About Us
St. John the Evangelist Church in Carlton is a welcoming and friendly church that stands within the catholic wing of the Church of England.
The church is active both in its worship of God and its outreach into the community, and many community groups use the church's facilities.
Facilities include a refreshment area with seating and toilets in a separate room within the church, and there is Parish Hall with catering facilities and toilets directly opposite the front of the church. For more details on booking either of the facilities, contact Michaela Gallamore (Church Warden) on Tel: 07969 320720.
Many children and adults are baptised (christened) and many couples are married in St. John's throughout the year.
If you are interested in these sacraments then please contact the Vicar at the parish office in St. Helen's Church Athersley, on Saturday mornings between 10.30am and 11.00am.
The church of St. John the Evangelist was built for the village of Carlton in 1874/78 to a design by George Edmund Street for Edward Montagu, Earl of Wharncliffe, in memory of his father, John, Lord Wharncliffe, to serve the growing mining community.
Nikolaus Pevsner describes it as 'one of the grittiest of GE Street's churches.'
The church comprises a Nave, Lady Chapel and Chancel.
The most striking feature is its ‘saddleback tower’ which is an important feature of the local landscape.
The church contains a fine three manual JJ Binns Organ dating from 1898 (incorporating earlier work probably by Nicholson of Bradford), recently rebuilt by Wood of Huddersfield.
A new gallery at the west end of the church has given the opportunity to provide community facilities within the building.
There is a fine War Memorial in Portland stone in the churchyard, which features many species of daffodil in the spring.
The church is Grade II Listed (first listed on 13 Jan 1986).

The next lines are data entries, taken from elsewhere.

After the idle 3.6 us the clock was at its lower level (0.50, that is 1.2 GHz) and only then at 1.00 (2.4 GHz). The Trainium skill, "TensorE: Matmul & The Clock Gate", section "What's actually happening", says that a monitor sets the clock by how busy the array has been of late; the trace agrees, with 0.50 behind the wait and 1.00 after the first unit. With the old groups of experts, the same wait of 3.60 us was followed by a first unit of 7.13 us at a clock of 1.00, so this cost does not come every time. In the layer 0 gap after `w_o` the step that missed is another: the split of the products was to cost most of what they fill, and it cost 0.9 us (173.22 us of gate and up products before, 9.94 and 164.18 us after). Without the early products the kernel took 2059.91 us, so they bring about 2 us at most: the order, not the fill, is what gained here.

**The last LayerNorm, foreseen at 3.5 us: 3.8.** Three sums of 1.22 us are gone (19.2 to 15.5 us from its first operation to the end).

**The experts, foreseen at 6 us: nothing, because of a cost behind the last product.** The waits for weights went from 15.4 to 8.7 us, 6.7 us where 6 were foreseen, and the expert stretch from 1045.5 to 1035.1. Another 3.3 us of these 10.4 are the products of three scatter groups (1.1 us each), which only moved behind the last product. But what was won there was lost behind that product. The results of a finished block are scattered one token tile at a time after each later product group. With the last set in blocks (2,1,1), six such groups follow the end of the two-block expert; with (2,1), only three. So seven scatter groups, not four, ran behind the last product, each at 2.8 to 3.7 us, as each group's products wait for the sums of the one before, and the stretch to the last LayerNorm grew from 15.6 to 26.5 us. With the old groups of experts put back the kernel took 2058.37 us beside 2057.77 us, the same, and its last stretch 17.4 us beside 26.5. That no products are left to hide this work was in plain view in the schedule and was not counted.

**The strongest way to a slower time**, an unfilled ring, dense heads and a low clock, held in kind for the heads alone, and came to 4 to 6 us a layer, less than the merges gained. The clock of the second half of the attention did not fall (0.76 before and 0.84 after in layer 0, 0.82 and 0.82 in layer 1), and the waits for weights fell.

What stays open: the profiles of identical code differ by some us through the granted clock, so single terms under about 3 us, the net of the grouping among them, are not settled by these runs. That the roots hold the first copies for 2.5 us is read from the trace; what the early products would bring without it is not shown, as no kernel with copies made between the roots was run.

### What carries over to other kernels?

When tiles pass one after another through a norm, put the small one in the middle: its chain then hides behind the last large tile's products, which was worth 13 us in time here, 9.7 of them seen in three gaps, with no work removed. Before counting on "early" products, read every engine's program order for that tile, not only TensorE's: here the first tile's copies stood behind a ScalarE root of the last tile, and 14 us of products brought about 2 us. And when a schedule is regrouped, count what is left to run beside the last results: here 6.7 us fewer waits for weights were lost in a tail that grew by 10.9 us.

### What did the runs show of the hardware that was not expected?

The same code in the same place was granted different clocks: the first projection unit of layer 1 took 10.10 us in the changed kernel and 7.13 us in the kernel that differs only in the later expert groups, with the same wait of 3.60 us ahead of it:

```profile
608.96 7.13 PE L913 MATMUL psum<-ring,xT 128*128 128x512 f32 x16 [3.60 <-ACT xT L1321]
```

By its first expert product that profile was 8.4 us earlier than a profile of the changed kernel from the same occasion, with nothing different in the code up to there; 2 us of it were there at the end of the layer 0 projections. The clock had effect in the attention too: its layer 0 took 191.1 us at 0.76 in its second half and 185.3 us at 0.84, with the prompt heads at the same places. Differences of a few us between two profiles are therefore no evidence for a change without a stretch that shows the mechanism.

Carlton, Barnsley St John.
By G.E. Street 1874-8, and one of the grittiest of his churches. Dark stone tooled diagonally. Nave and N aisle, then a tower with a tall saddleback roof over the chancel's W bay. Its small circular staircase with conical top stands out on the S side. Varied Dec tracery, the tall W windows separated by a buttress. The chancel has a pointed tunnel vault, stone under the tower, wood in the E bay. The decorative features are consistent of c. 1300: piscina, sedilia, low chancel screen wall, pulpit and font. - Elaborate three-stage pinnacled Font Cover, from Wakefield Cathedral. - Rood by Christi Paslaru c. 2006 (cf. St Luke, Grimethorpe). Additions by Potts, Parry, Ives & Young, c. 2008.
Excerpt from: The Buildings of England, Yorkshire West Riding, Sheffield and the South by Ruth Harman and Nikolaus Pevsner, 1959/2017.